Wouldn’t it be nice if:
we added a timber frame structure?
there was another bedroom and bathroom?
the exterior wall materials became 5″ thick native stone and cedar siding?
the windows were Loewen or Marvin?
the appliances were SubZero and Wolf?
the porches were flagstone rather than wood?
all the cabinets had glass fronts?
the garage had a living quarters above it?
the driveway was made of brick or large flagstones?
the roof was made of wood shakes?
Each of the 10 examples above are all costly. To the tune of tens or hundreds of thousands of dollars, if not over a million(s) taken all together, depending on the size of the project. And some also impact insurance rates. Upgrades like these are not like changing the color of paint on a wall. Oh no. These include structural revisions and material changes and other premium features that simply cost MUCH more in the marketplace. And the above examples are only a few. There are many more.
Example: this Architect provided all stainless steel double (as in two of nearly everything) Whirlpool appliances in his own new home a couple of years ago for around $14,000. The firm had another client upgrade to SubZero and Wolf in a similarly organized kitchen several years prior to this and the cost was around $60,000. In other words: simply changing the make and model of the appliances cost that project $46,000 more than another project with nearly twice as many appliances of a different (but highly reputable) brand with the same finish (stainless steel). Does that mean that a client shouldn’t be able to say: “Wouldn’t it be nice if…?” and act on their wishes to get whatever they truly want?

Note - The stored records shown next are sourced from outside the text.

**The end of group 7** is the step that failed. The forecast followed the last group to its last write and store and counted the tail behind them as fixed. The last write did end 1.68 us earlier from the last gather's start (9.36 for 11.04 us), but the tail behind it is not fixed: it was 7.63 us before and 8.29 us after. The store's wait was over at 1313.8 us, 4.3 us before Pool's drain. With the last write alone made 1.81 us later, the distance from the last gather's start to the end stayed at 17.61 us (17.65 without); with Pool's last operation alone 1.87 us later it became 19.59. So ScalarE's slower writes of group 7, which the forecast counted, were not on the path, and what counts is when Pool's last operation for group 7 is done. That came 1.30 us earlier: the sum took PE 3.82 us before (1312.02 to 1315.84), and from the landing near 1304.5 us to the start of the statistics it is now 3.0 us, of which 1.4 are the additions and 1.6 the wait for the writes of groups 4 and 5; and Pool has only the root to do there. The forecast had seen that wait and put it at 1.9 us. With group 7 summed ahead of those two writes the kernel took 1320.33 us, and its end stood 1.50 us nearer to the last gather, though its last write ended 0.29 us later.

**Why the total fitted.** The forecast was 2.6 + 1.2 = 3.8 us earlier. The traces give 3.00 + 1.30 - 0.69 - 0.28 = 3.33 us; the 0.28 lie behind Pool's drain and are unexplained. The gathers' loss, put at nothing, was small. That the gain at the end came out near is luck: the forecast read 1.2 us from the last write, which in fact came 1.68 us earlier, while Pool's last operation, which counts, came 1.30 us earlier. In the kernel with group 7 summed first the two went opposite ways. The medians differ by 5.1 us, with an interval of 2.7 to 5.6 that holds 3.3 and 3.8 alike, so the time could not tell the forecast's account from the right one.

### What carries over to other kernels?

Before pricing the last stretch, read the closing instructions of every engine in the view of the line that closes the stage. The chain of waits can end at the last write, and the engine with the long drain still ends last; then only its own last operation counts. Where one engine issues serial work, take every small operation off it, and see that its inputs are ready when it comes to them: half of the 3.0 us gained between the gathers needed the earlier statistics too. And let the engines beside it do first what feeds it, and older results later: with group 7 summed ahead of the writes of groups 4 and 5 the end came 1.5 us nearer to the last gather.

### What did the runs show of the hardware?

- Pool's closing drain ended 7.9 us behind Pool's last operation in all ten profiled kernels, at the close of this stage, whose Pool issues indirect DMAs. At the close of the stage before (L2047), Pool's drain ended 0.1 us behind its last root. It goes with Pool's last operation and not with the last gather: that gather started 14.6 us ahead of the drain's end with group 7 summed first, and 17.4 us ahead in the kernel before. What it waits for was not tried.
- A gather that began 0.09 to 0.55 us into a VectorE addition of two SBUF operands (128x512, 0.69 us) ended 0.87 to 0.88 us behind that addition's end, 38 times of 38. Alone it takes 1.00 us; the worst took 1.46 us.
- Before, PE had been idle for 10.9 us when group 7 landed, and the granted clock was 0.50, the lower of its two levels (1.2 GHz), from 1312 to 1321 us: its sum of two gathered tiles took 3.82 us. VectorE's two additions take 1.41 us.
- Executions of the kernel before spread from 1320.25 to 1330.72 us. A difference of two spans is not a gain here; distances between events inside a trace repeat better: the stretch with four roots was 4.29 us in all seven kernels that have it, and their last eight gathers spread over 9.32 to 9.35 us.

Of course not. As long as they accept responsibility for their choices and responsibility for the increased costs of their project. All clients should have what they want and have those features to enjoy. And they need to accept the fact that they have unilaterally increased the cost of their project. However, most people want to blame others for their woes. And expensive construction cost increases on a new house or major renovation can be major woes.
So: the person you see every morning in the mirror is the main reason for many of your construction cost increases, when you say to yourself: “Wouldn’t it be nice if…?”
The answer to this question is, of course: YES. It would be nice. But are you made of money? Do you really want to pay for it? Most people find ways to get what they want. Blaming others usually isn’t the pathway to that privilege. Liquidating assets of one type or another is the pathway to adding goodies to your project. Like earned money sitting in a bank account. Or cashing in an investment. Or selling something of value.
Get what you want. Just look yourself in the mirror and say: “I’m the one making my project cost more.” But it’s going to be worth it, right? Enjoy.